*Work request*.
Check every line below for the word "link" and copy each one that has it.

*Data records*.
[Start of Attachment]

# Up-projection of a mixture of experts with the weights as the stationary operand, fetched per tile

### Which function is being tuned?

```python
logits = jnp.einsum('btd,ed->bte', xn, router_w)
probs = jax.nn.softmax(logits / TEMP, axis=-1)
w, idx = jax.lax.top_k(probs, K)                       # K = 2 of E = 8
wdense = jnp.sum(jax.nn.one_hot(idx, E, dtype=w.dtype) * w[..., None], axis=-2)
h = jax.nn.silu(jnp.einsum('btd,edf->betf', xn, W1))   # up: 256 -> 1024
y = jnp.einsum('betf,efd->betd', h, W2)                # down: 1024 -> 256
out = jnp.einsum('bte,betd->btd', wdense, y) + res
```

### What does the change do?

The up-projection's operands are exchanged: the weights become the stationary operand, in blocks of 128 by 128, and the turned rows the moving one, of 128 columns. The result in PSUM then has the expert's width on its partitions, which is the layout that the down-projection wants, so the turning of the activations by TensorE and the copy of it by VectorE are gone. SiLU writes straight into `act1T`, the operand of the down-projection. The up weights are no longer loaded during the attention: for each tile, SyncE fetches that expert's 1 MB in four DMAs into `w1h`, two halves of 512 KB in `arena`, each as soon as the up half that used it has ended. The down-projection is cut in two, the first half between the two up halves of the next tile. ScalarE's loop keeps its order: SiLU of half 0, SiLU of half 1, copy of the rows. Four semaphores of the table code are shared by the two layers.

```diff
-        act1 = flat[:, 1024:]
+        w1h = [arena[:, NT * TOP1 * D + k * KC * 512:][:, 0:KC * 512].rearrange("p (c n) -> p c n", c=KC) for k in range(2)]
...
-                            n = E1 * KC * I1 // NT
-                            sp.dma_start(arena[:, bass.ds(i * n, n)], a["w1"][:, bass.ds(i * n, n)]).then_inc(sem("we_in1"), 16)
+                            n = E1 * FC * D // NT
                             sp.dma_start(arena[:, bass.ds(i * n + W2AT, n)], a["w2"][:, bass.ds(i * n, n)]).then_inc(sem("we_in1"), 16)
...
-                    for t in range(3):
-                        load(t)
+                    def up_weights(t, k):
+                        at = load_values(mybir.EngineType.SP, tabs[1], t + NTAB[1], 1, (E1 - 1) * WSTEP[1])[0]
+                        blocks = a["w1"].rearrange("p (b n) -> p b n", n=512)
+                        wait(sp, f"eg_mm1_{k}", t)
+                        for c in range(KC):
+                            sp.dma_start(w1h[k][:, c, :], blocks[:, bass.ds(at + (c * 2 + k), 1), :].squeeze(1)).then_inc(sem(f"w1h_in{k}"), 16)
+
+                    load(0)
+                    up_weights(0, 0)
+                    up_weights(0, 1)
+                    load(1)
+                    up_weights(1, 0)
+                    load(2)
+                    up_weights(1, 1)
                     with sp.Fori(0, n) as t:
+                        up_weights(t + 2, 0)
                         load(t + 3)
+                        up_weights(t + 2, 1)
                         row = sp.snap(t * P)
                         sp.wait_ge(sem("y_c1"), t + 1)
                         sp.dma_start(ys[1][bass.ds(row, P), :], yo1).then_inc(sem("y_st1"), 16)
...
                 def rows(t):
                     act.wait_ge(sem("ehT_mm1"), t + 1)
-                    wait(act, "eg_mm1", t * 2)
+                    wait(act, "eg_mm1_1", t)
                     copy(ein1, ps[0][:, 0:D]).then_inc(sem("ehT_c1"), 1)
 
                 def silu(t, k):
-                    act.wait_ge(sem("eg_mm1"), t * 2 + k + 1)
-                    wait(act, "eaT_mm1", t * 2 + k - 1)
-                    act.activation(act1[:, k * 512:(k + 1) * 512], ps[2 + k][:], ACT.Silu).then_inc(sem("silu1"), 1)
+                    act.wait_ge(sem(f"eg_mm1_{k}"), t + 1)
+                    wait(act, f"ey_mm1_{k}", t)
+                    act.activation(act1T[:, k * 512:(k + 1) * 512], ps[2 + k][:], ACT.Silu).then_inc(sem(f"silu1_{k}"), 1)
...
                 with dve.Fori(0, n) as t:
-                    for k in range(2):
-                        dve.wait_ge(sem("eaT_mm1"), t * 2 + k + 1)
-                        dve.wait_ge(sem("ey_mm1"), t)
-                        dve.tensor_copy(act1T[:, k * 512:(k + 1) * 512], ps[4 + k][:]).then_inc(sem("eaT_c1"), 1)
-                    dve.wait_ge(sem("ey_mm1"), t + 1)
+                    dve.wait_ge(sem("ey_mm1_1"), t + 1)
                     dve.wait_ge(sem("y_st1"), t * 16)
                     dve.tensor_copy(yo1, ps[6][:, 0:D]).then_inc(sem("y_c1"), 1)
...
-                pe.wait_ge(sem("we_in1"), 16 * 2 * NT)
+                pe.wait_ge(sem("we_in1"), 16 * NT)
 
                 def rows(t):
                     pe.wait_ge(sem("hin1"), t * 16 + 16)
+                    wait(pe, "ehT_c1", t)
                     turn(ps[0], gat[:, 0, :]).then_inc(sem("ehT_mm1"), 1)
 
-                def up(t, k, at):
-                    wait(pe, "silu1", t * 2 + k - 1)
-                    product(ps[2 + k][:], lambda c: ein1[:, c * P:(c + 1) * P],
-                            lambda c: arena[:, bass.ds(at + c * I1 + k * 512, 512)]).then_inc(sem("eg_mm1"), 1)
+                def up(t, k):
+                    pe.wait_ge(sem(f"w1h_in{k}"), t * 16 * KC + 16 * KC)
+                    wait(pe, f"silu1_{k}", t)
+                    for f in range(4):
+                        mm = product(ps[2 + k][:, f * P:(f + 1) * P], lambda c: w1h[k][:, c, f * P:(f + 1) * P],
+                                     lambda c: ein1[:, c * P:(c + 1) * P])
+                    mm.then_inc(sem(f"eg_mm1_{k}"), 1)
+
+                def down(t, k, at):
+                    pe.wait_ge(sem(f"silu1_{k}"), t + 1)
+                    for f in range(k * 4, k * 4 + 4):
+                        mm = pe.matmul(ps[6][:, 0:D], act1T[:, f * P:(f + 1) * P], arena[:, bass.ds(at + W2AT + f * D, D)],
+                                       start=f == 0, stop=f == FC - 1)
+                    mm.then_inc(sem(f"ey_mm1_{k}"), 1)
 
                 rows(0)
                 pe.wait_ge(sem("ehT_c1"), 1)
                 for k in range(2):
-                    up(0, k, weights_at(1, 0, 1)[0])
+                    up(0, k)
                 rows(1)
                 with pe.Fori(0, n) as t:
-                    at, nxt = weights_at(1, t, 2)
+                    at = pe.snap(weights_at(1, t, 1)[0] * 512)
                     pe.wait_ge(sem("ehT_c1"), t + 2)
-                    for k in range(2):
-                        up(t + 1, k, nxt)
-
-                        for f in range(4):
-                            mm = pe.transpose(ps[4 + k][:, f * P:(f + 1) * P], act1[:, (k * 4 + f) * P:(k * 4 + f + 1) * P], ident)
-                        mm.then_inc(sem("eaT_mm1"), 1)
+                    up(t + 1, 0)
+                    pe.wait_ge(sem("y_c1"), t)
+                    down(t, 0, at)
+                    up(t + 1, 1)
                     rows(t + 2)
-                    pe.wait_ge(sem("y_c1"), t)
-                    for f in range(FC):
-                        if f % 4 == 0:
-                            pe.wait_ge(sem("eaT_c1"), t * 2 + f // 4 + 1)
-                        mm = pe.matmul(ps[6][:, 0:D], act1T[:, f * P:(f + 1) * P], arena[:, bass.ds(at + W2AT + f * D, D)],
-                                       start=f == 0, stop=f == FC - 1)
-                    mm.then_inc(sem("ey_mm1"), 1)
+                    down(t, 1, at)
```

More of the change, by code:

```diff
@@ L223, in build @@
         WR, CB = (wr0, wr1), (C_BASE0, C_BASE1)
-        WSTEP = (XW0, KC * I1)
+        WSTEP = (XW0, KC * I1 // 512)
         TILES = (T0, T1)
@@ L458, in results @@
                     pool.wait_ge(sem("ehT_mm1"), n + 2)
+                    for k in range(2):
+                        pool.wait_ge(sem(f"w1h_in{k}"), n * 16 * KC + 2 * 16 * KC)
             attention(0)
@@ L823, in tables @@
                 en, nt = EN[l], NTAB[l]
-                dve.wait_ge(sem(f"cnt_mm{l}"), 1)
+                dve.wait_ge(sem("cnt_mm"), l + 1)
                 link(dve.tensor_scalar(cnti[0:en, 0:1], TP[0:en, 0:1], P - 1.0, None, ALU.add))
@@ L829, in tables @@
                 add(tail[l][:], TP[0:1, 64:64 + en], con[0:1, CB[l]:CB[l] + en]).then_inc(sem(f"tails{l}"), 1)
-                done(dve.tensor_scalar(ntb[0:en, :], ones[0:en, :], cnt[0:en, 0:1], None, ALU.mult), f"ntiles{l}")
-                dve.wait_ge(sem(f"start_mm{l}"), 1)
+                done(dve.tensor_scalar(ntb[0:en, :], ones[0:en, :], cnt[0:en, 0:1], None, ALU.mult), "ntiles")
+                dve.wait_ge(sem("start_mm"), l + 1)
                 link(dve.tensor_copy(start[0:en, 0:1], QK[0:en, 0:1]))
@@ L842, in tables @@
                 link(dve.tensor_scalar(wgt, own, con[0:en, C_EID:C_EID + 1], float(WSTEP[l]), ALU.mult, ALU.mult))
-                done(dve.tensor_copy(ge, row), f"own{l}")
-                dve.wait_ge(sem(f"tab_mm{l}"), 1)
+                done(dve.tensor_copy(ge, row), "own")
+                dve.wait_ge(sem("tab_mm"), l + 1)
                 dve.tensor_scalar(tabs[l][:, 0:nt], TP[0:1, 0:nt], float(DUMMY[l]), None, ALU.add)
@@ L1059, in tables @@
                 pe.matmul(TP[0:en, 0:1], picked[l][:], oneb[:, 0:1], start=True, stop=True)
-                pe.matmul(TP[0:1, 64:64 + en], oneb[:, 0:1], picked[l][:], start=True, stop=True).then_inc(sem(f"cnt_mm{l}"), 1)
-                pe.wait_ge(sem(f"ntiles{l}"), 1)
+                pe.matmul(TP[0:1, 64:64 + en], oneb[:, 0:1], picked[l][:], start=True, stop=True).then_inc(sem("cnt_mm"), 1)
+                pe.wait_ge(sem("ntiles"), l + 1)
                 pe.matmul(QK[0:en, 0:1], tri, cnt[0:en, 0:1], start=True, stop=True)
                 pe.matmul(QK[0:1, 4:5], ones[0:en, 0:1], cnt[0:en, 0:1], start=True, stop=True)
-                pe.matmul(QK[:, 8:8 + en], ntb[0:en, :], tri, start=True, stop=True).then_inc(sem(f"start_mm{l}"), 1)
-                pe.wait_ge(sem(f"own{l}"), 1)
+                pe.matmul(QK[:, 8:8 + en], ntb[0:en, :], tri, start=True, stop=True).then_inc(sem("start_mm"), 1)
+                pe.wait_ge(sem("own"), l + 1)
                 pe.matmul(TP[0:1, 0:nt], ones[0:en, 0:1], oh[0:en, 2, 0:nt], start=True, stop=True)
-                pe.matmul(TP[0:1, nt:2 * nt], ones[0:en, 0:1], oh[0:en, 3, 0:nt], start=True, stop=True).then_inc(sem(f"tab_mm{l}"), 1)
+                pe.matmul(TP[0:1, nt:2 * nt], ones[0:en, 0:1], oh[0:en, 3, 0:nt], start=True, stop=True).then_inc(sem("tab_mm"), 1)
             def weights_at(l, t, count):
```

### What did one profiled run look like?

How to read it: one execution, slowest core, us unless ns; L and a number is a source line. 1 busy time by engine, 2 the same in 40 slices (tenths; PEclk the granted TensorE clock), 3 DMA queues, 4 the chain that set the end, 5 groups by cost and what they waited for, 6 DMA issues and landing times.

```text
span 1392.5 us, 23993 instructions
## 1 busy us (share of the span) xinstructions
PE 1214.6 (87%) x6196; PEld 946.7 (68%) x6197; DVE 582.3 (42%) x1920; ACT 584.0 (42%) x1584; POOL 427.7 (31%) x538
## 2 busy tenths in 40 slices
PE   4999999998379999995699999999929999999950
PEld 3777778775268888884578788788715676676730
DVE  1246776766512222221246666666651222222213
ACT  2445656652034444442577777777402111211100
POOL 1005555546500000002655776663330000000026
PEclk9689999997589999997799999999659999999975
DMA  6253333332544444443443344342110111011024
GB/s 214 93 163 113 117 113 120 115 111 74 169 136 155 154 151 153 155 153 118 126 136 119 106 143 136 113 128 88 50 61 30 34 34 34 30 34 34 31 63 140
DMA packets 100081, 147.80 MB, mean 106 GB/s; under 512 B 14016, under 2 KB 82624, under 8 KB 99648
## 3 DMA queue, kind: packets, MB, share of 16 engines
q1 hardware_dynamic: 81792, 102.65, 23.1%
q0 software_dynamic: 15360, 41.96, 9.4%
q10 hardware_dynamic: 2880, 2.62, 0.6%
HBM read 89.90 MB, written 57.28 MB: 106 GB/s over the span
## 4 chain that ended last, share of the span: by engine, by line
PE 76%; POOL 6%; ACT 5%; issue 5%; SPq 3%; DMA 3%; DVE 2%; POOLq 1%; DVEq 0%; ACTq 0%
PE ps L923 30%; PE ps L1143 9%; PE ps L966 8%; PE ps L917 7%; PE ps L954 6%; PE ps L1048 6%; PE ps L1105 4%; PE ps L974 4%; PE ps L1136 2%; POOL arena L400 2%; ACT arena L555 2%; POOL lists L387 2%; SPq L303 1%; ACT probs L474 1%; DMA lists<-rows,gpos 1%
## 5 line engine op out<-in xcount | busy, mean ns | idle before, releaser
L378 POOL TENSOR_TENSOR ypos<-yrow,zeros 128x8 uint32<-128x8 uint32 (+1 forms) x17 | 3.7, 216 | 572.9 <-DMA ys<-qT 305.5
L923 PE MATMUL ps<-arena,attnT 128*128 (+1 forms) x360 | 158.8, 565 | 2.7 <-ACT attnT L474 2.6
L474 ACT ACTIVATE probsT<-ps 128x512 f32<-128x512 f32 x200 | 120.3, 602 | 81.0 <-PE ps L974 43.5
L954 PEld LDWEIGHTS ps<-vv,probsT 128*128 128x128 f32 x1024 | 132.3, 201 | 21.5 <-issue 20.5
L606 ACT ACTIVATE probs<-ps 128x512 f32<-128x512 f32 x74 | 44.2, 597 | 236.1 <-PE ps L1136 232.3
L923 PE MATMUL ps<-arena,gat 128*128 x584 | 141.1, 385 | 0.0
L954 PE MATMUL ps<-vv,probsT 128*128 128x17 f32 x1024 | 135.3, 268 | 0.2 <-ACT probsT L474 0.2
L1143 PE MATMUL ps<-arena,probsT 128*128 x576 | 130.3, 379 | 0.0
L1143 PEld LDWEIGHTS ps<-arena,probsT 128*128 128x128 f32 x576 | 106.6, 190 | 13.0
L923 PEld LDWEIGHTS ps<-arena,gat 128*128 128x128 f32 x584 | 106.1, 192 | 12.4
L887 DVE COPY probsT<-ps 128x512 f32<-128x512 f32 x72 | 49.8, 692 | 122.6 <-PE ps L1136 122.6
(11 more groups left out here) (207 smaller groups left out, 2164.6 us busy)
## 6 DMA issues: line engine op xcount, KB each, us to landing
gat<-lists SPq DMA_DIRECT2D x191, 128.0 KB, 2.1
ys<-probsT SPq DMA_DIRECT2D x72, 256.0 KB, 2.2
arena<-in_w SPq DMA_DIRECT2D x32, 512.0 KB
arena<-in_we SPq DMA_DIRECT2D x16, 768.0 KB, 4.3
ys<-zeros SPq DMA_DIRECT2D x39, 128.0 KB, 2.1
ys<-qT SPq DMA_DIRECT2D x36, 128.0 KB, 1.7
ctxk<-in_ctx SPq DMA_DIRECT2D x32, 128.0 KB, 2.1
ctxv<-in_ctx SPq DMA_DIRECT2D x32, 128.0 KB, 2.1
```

[End of Attachment]

*Answer space*.
                 link(dve.tensor_scalar(cnti[0:en, 0:1], TP[0:en, 0:1], P - 1.0, None, ALU.add))
                 link(dve.tensor_copy(start[0:en, 0:1], QK[0:en, 0:1]))
                 link(dve.tensor_scalar(wgt, own, con[0:en, C_EID:C_EID + 1], float(WSTEP[l]), ALU.mult, ALU.mult))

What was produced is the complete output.